── Exercise material ──
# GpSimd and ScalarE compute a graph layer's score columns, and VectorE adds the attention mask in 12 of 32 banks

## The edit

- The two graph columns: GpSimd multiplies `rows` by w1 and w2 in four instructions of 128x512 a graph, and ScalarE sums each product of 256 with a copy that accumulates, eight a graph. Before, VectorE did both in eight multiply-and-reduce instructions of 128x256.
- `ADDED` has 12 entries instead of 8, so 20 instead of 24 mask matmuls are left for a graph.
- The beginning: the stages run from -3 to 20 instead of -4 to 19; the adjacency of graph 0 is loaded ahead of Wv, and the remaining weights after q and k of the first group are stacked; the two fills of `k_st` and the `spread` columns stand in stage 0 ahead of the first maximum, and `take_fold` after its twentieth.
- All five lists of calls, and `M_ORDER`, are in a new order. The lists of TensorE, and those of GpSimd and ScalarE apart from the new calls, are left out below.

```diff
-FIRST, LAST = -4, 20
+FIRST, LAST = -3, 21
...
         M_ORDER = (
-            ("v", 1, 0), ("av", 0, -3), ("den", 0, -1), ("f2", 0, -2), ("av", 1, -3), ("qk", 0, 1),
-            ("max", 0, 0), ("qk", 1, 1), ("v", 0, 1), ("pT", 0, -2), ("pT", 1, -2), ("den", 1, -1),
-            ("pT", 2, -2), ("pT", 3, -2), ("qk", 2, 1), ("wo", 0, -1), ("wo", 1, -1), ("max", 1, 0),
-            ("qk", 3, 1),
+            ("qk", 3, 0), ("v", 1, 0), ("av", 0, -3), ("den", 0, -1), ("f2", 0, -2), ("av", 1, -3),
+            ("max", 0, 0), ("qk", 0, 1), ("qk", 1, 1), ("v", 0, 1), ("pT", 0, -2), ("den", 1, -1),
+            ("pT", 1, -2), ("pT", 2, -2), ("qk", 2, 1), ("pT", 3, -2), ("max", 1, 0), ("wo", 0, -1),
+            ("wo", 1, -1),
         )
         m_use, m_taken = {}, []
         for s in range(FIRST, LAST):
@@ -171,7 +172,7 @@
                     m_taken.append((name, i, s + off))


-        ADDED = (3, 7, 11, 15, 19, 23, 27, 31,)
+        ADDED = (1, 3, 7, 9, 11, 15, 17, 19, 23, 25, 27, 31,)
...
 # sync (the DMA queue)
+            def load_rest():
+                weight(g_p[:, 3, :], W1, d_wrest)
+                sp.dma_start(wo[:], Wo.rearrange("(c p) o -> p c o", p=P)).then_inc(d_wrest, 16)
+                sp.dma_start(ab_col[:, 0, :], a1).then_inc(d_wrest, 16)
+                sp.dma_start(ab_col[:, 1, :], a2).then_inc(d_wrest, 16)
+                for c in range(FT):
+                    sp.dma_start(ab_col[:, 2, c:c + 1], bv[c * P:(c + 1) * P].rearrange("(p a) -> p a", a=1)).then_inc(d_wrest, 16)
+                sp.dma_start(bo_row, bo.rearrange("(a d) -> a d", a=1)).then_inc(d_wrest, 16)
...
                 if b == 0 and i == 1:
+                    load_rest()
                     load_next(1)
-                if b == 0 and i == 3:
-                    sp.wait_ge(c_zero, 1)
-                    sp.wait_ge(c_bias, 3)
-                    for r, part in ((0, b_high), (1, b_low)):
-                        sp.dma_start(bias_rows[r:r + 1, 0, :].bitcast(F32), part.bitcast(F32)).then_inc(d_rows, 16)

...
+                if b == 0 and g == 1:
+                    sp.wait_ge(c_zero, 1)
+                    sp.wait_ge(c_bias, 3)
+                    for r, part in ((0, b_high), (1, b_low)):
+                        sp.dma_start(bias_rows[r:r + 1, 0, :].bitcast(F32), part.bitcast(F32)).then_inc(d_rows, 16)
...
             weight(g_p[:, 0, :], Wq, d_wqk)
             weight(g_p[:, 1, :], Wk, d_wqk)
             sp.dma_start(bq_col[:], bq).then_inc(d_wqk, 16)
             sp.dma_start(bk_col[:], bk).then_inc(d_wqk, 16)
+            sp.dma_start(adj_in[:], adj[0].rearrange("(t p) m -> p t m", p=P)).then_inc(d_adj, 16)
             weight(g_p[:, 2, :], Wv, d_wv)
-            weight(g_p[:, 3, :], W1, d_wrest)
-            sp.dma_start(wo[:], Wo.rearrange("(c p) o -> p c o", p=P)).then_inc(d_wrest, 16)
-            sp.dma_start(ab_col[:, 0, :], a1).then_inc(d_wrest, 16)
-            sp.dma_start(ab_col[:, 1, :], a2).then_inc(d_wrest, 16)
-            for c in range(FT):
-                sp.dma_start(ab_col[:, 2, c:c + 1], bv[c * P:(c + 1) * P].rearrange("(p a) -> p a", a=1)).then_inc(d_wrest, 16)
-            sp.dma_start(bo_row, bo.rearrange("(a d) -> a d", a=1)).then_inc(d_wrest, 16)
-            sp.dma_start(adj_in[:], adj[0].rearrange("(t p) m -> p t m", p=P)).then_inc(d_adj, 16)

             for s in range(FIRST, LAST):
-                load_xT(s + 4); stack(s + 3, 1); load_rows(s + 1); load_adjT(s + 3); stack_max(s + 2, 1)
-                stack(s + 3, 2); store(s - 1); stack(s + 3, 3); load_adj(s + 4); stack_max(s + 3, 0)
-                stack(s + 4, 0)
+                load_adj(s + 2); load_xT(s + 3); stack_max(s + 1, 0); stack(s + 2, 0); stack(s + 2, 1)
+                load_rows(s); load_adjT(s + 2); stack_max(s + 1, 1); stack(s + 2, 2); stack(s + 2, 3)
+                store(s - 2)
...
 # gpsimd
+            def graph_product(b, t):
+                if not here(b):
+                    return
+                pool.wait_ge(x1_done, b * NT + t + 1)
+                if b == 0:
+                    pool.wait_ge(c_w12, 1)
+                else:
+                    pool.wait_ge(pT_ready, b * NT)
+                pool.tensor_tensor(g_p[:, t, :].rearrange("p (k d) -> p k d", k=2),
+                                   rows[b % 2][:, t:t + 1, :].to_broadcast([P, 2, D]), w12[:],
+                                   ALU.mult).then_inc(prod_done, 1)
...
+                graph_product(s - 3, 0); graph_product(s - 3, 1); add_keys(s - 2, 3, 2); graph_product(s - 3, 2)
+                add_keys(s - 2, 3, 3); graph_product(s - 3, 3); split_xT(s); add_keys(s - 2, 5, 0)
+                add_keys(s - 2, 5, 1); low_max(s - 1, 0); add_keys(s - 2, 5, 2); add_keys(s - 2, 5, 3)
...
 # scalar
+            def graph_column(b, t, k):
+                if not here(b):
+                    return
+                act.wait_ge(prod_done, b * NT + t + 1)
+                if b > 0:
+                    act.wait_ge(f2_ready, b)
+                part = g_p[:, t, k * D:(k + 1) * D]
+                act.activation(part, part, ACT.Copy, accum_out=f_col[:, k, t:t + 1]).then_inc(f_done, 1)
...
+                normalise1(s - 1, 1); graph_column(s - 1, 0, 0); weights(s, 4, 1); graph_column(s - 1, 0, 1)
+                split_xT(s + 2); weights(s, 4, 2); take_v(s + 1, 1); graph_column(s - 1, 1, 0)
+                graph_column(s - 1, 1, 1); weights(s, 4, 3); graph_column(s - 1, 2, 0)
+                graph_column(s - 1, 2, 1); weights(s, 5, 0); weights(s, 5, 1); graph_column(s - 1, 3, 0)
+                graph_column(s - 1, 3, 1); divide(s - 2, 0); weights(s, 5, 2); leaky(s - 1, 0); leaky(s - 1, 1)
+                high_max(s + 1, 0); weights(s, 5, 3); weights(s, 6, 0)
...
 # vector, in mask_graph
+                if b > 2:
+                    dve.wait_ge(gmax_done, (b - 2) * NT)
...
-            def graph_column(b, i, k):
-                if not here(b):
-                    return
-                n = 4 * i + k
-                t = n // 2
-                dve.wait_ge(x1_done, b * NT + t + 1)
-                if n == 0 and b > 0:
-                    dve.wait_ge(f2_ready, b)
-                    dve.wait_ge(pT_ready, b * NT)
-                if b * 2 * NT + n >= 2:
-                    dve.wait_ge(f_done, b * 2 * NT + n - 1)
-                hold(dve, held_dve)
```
───
**Instructions to follow:** Each line of the records, from the opening one through the line holding "## The edit", should be restated word for word, with nothing else in the answer.

**Answer to the exercise:**
# GpSimd and ScalarE compute a graph layer's score columns, and VectorE adds the attention mask in 12 of 32 banks

## The edit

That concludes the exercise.